Но самая большая бестактность совершена им была с самого начала, еще до появления племянницы. Анна Андреевна, чуть только Оксман поздоровался с нами, протянула ему экземпляр «Реквиема» и сказала:
– Пойдите туда, к окну, сядьте за стол и прочтите. А мы тут с Лидией Корнеевной будем сидеть тихо, как мыши.
Мы не сидели тихо, как мыши, мы тихонько разговаривали, но Юлиан Григорьевич, к моему глубочайшему удивлению, читая стихи, – впервые читая «Реквием»! – подавал от окна реплики и участвовал в нашей беседе…[477]
Анна Андреевна относилась к этому кротко, то есть благовоспитанно, то есть делала вид, что никакого неприличия не происходит, я же дрожала от злости и, не удержавшись, крикнула один раз Юлиану Григорьевичу:
– Вам нельзя разговаривать! Вы читаете стихи!
Но вот что примечательно – Оксман сказал: «Ни в коем случае не следует «Реквием» отдавать ни в какую редакцию… Прочитав, обрадуются: «а-а-а! так значит постановление 46 года было справедливым»»338.
В «Октябрь», конечно, нет. Но, может быть, в «Новый мир»?
Юлиану Григорьевичу Анна Андреевна тоже рассказала о предисловии Струве к первому тому Гумилева.
– Все неверно… сведения от трех дементных старух… Полагается на Вячеслава Иванова, который Колю ненавидел, и на Брюсова, который его не знал.
Оксман ушел, пришла Эмма. Ника принесла чай с тортом. Анна Андреевна сказала, что слышала уже речи завистников, чернящих Солженицына. С яростью – иначе назвать не могу, именно с яростью – говорила об Ардове, который о Солженицыне отозвался презрительно. Далее он заявил, что ему, Ардову, как и Хрущеву, не нравятся наши абстракционисты.

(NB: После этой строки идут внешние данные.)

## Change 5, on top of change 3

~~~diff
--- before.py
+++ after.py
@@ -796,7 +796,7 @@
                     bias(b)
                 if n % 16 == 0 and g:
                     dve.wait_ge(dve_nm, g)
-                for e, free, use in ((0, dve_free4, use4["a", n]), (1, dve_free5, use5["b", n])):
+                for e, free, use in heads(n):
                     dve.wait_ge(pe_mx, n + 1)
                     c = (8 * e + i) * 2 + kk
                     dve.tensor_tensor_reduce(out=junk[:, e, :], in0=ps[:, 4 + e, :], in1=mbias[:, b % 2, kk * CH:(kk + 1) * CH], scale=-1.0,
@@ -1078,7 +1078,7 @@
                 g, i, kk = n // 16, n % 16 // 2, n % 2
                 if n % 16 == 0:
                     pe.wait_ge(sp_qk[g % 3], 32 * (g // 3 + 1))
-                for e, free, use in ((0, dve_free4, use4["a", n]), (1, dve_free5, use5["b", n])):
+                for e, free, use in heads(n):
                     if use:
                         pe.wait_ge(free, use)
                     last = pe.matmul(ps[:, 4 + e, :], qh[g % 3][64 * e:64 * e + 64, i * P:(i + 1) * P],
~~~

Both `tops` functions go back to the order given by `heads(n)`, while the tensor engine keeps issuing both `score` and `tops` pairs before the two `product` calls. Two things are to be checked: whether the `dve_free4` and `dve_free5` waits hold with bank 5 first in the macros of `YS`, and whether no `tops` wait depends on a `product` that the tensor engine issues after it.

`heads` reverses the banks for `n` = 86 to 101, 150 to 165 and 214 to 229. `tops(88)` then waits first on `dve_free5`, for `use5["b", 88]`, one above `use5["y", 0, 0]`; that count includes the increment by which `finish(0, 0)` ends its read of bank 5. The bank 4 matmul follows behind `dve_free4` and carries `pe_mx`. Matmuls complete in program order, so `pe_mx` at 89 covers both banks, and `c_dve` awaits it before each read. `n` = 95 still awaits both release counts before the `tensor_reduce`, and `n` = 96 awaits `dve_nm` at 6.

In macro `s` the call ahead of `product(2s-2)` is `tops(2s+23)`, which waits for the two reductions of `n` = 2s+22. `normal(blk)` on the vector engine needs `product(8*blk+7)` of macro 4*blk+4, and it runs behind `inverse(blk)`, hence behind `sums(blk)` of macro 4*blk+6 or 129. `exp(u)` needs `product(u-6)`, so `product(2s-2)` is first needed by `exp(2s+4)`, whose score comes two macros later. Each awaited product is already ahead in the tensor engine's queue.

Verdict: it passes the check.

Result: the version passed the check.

– Нет, говорю, у наших «левых» встречается кое-что живое, а вот что действительно мертвечина – это американские абстракционисты. Ардов такого поворота не ожидал. «Откуда вы знаете?» – «Мне привез альбомы один американец и я насмотрелась. И так и этак стараются, всё плоско, всё убого».
Потом еще сказала:
– Вы заметили, сейчас многие москвичи без конца разговаривают о Софронове, Кочетове, Грибачеве – в общем, в ходу какие-то порицаемые пять имен; есть люди, которые могут говорить только о них, ни о чем больше думать и говорить не желают, воображая при этом, что, занимаясь ими, они заняты литературой.
– Вы заметили, что случилось со стихами Слуцкого о Сталине? Пока они ходили по рукам, казалось, что это стихи. Но вот они напечатаны, и все увидели, что это неумелые, беспомощные самоделки[478]. Я боялась, с моим «Реквиемом» будет то же. Перепечатала и стала показывать. Показала Андреевым. Нет, плачут.

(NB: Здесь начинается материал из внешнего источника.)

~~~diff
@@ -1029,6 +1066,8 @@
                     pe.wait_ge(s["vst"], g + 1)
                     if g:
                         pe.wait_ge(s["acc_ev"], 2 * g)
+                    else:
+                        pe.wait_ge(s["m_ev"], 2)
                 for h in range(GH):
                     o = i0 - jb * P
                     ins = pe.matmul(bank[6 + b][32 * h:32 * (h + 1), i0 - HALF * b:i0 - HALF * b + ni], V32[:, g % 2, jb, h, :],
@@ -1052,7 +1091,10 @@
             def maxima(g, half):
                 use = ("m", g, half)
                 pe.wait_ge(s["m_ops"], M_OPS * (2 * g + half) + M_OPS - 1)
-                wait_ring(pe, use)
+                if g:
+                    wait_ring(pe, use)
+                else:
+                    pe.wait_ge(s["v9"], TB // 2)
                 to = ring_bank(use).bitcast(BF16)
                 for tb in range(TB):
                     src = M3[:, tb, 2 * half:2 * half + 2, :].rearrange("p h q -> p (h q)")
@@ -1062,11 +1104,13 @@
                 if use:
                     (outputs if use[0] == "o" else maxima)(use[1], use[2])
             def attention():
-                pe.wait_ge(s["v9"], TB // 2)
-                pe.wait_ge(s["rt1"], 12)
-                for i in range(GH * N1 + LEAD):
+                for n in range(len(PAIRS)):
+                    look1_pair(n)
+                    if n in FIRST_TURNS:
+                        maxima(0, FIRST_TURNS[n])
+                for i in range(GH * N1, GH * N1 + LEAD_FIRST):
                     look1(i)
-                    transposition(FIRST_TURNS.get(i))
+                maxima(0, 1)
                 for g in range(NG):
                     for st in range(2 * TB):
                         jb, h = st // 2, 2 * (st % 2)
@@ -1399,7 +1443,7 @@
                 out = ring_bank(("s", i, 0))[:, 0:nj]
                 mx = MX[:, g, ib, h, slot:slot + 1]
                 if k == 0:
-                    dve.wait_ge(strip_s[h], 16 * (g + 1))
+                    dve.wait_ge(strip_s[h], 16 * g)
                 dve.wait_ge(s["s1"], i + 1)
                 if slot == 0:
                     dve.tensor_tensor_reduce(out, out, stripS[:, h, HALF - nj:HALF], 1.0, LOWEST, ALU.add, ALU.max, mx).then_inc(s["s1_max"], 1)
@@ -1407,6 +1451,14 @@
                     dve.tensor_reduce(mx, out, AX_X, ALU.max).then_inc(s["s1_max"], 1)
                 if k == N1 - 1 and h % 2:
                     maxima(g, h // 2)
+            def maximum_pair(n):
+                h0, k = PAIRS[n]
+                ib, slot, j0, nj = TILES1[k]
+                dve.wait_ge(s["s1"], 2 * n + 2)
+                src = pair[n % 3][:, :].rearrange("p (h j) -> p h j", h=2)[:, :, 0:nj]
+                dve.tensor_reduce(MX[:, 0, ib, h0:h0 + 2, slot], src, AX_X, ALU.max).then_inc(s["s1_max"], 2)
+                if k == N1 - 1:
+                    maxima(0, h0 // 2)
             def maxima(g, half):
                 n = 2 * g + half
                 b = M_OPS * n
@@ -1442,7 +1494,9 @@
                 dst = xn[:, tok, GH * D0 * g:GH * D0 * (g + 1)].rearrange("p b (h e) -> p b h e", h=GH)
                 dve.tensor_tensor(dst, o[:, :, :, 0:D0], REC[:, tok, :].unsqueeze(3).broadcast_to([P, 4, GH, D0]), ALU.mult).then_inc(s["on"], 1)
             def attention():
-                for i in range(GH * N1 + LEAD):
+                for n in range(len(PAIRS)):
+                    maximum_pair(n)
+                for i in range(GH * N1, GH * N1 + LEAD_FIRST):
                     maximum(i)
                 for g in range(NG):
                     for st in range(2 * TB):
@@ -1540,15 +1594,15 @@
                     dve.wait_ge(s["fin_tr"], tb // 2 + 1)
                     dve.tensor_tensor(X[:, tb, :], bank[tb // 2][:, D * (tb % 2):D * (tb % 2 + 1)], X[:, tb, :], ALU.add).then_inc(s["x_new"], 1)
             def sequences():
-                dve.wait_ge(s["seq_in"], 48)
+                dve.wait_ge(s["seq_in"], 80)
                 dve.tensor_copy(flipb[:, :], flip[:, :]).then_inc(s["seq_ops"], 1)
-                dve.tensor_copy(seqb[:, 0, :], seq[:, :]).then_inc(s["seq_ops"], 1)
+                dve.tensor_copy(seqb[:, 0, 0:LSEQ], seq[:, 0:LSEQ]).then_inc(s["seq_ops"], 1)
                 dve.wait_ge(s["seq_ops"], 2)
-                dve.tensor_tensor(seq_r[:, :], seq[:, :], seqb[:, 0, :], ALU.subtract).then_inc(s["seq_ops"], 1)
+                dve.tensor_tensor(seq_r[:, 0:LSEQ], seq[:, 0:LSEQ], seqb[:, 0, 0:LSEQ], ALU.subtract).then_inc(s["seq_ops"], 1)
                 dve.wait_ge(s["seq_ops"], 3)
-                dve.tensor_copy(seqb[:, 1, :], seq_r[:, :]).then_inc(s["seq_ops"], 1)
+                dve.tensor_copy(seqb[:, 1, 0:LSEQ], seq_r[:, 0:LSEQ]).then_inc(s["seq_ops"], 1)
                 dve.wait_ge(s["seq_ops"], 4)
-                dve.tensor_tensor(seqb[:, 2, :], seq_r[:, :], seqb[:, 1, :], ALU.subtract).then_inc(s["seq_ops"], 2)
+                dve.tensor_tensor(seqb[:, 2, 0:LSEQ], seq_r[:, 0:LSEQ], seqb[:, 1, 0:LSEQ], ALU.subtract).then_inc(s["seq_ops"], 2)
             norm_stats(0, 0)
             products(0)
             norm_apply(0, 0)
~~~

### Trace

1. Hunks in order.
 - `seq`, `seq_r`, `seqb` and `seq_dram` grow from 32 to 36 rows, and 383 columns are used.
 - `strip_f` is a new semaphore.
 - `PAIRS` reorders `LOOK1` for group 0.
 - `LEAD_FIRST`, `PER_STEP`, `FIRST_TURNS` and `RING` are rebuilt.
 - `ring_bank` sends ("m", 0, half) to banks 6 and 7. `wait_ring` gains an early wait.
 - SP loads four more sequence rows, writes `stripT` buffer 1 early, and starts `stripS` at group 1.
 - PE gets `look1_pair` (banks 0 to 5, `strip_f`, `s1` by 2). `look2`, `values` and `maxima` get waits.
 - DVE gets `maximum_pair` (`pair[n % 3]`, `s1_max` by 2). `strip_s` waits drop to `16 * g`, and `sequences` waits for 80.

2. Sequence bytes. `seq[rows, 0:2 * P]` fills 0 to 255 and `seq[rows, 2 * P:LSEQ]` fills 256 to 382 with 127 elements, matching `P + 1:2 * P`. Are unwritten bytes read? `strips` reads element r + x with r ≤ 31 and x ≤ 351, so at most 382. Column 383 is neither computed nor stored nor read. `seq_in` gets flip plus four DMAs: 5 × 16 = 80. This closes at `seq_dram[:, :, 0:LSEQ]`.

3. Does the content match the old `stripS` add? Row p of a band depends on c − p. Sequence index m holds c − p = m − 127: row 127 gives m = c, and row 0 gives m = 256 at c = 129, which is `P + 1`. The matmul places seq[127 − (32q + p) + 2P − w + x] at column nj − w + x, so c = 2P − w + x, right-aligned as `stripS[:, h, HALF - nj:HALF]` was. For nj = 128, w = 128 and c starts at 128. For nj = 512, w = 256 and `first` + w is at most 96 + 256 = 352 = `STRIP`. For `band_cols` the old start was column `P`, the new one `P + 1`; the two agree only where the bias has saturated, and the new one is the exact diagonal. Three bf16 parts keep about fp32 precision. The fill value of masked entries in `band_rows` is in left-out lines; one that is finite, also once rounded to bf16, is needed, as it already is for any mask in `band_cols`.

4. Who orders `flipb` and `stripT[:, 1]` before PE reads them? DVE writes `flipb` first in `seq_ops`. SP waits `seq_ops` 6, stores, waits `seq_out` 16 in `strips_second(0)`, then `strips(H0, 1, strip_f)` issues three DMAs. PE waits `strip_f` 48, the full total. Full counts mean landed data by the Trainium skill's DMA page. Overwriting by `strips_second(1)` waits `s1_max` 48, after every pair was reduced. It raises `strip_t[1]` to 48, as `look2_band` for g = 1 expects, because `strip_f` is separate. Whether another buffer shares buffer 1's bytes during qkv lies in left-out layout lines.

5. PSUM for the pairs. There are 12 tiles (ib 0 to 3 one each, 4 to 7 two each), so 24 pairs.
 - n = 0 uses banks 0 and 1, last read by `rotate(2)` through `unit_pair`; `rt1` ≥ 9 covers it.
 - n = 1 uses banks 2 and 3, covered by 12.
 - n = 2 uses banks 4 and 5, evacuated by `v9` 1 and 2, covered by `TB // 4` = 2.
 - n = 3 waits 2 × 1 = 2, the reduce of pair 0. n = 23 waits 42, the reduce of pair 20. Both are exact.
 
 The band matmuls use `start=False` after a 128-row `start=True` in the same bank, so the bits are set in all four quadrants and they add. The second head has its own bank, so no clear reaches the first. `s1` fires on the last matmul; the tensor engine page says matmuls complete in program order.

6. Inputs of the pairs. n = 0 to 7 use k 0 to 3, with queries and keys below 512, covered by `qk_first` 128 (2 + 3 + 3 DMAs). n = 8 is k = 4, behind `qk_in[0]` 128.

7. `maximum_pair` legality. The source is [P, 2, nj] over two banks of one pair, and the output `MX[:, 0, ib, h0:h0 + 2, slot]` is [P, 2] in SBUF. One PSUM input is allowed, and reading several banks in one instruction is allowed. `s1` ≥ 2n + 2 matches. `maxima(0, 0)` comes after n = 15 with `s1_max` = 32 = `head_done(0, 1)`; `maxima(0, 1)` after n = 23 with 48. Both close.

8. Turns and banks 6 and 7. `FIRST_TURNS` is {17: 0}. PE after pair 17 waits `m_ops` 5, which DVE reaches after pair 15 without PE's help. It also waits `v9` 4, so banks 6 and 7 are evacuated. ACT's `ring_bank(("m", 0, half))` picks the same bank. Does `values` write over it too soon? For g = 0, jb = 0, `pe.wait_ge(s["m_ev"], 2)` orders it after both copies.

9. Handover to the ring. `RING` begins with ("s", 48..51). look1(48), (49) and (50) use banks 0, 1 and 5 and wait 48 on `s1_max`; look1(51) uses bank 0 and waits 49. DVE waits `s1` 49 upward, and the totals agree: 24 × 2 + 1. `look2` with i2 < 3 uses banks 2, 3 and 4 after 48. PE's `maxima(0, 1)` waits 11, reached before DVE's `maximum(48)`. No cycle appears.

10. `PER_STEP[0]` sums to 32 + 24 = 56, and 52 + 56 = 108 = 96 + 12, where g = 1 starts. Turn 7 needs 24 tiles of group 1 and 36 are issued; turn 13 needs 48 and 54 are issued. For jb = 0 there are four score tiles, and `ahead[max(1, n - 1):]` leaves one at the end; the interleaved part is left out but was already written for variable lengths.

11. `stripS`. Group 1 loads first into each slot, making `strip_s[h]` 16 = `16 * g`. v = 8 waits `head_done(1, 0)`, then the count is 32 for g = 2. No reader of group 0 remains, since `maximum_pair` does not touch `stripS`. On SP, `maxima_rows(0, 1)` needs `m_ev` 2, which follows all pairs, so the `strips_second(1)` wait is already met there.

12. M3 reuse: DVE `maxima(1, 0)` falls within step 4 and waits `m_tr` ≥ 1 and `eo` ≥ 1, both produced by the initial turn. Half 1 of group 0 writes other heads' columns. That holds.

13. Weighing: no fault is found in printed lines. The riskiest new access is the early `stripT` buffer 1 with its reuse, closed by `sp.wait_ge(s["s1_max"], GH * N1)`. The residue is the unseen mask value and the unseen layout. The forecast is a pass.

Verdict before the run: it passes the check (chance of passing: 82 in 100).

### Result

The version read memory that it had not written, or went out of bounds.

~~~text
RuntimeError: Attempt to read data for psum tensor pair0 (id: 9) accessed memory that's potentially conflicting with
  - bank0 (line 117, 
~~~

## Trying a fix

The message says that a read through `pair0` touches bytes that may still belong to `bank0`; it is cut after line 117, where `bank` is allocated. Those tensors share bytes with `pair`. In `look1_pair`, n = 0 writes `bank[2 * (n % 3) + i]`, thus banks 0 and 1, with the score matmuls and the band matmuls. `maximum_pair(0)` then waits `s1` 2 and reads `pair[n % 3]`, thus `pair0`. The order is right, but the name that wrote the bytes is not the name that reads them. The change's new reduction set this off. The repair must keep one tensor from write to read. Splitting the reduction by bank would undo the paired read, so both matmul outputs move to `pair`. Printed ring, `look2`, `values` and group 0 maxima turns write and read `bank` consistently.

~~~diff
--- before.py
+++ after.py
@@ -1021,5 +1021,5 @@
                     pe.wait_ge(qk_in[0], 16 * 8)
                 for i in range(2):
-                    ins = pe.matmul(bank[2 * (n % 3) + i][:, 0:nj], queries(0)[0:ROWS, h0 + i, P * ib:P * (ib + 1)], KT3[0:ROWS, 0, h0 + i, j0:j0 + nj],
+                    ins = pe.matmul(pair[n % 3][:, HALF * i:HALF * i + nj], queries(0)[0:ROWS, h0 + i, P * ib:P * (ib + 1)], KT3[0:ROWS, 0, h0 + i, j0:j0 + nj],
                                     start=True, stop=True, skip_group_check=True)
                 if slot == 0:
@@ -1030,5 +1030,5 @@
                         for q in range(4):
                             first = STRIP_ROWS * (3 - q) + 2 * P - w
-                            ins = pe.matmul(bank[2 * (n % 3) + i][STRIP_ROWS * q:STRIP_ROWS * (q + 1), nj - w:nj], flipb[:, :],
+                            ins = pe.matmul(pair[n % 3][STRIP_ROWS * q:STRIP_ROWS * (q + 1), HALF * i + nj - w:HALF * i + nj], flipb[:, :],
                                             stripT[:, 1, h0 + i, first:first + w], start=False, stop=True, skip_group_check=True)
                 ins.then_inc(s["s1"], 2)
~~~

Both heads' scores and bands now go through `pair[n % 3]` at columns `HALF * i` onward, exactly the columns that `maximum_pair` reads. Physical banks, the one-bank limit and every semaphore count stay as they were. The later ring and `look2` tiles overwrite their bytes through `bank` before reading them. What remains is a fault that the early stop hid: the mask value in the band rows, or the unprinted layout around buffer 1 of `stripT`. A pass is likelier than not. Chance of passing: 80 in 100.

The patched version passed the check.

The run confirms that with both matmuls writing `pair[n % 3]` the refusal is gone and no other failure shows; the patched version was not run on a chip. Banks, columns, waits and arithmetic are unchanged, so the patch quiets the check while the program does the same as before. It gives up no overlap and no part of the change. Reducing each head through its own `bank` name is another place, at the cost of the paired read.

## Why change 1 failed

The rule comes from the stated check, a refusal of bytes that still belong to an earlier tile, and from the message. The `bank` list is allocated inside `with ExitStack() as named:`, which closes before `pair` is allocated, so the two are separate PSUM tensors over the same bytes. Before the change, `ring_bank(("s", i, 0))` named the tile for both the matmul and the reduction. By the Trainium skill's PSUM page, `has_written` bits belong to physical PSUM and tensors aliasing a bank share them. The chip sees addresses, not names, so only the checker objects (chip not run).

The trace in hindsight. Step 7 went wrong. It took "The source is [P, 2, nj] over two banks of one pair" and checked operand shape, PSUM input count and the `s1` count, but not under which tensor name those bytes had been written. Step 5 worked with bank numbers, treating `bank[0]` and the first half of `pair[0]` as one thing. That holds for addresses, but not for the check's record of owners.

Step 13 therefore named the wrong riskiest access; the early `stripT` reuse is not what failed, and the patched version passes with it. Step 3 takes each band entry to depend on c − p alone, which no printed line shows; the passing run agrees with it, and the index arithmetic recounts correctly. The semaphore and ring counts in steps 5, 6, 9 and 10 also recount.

15 декабря 62 Анна Андреевна у Ардовых. Позвонила мне оттуда, и я пошла. Обе мы были вялые и не в духе. Я – от недосыпа и возни с «Софьей», которая меня утомила до беспамятства, до полного равнодушия к печатанию…339 Анна Андреевна сидит на своей койке с распущенными серебряными мокрыми волосами: сушит волосы после ванны. Говорит, что ванну, по-видимому, принимать ей не следовало: одышка усилилась. Разговор был вообще пустоватый, мы обе часто умолкали. Интересны две новости:
– Скориниха попросила разрешения оставить в редакции «Знамени» «Поэму» и предисловие Корнея Ивановича еще на два дня. Значит, еще какому-нибудь знатоку – не поэзии, конечно, а ситуации – будут показывать.

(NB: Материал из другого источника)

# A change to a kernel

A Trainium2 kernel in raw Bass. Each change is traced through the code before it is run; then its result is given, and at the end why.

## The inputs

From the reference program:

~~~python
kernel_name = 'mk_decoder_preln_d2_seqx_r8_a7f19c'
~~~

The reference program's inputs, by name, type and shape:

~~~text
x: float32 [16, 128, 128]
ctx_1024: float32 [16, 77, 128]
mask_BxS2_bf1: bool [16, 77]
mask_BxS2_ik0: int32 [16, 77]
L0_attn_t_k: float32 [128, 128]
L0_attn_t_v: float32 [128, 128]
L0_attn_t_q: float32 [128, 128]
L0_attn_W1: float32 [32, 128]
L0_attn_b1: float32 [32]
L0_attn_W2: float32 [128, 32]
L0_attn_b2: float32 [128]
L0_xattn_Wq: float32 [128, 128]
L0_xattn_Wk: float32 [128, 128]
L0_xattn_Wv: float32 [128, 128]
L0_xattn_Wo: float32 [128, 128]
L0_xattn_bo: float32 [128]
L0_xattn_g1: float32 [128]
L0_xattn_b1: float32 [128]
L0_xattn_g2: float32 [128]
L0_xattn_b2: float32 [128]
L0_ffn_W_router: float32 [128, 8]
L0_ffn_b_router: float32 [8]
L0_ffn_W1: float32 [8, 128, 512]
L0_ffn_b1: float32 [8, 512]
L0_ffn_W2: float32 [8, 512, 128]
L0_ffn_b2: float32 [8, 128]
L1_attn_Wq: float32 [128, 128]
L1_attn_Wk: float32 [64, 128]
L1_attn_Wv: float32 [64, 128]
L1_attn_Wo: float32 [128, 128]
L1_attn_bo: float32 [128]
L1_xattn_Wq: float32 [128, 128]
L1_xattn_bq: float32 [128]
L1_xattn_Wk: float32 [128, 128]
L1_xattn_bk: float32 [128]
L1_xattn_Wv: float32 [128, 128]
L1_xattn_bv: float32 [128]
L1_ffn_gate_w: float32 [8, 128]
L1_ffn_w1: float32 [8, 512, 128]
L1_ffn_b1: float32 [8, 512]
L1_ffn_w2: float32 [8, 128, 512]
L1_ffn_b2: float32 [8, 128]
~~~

– Лев Адольфович Озеров утверждает, будто слухи об отмене постановления 46 г. – всего лишь слухи, Хрущев его вовсе не отменял. В самом деле, ведь все постановления ЦК для партии и правительства нечто вроде Священного Писания. Отмене они не подлежат. Но в запасе у руководителей существуют три удобных словца: «на данном этапе» и «на прежнем этапе». Таким образом партия всегда остается права. Кажется, это у них называется диалектикой. «На прежнем этапе» надо было так, а на новом – этак. Тогда было правильно одно, сегодня – противоположное, которое, хоть оно и противоположно, вовсе не зачеркивает предыдущее… А на самом деле как красиво было бы отменить постановление 46 года, спихнув этот плод маразма на тот же попираемый ныне «культ личности»!